Your assignment → Give back the full data, unchanged and complete.

Extracted records
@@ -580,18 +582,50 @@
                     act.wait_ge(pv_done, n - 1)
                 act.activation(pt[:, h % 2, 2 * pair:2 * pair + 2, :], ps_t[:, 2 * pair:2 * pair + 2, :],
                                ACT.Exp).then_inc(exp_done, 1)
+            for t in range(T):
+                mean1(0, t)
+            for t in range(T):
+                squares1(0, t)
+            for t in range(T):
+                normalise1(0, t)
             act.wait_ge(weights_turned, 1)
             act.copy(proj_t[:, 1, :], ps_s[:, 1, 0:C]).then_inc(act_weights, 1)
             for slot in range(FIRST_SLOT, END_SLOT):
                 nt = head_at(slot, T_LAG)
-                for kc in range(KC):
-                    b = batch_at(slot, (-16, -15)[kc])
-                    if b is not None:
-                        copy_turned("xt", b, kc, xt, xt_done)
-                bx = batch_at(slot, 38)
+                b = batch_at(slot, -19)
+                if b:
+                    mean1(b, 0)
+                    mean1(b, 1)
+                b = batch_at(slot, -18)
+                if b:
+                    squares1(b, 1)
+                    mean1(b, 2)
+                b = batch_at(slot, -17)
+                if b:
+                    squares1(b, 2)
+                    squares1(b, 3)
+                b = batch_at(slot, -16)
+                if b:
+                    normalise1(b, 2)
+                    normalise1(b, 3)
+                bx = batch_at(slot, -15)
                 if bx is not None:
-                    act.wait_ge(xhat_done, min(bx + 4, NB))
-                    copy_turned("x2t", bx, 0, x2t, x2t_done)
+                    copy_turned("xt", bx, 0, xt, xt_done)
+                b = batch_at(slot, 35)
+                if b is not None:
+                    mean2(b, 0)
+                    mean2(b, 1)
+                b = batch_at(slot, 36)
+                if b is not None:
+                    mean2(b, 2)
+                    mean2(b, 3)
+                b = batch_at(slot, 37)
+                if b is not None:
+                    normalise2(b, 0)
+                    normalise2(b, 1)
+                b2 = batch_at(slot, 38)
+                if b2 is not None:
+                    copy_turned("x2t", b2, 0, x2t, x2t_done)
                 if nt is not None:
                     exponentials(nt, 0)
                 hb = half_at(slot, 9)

Task response →
@@ -580,18 +582,50 @@
                     act.wait_ge(pv_done, n - 1)
                 act.activation(pt[:, h % 2, 2 * pair:2 * pair + 2, :], ps_t[:, 2 * pair:2 * pair + 2, :],
                                ACT.Exp).then_inc(exp_done, 1)
+            for t in range(T):
+                mean1(0, t)
+            for t in range(T):
+                squares1(0, t)
+            for t in range(T):
+                normalise1(0, t)
             act.wait_ge(weights_turned, 1)
             act.copy(proj_t[:, 1, :], ps_s[:, 1, 0:C]).then_inc(act_weights, 1)
             for slot in range(FIRST_SLOT, END_SLOT):
                 nt = head_at(slot, T_LAG)
-                for kc in range(KC):
-                    b = batch_at(slot, (-16, -15)[kc])
-                    if b is not None:
-                        copy_turned("xt", b, kc, xt, xt_done)
-                bx = batch_at(slot, 38)
+                b = batch_at(slot, -19)
+                if b:
+                    mean1(b, 0)
+                    mean1(b, 1)
+                b = batch_at(slot, -18)
+                if b:
+                    squares1(b, 1)
+                    mean1(b, 2)
+                b = batch_at(slot, -17)
+                if b:
+                    squares1(b, 2)
+                    squares1(b, 3)
+                b = batch_at(slot, -16)
+                if b:
+                    normalise1(b, 2)
+                    normalise1(b, 3)
+                bx = batch_at(slot, -15)
                 if bx is not None:
-                    act.wait_ge(xhat_done, min(bx + 4, NB))
-                    copy_turned("x2t", bx, 0, x2t, x2t_done)
+                    copy_turned("xt", bx, 0, xt, xt_done)
+                b = batch_at(slot, 35)
+                if b is not None:
+                    mean2(b, 0)
+                    mean2(b, 1)
+                b = batch_at(slot, 36)
+                if b is not None:
+                    mean2(b, 2)
+                    mean2(b, 3)
+                b = batch_at(slot, 37)
+                if b is not None:
+                    normalise2(b, 0)
+                    normalise2(b, 1)
+                b2 = batch_at(slot, 38)
+                if b2 is not None:
+                    copy_turned("x2t", b2, 0, x2t, x2t_done)
                 if nt is not None:
                     exponentials(nt, 0)
                 hb = half_at(slot, 9)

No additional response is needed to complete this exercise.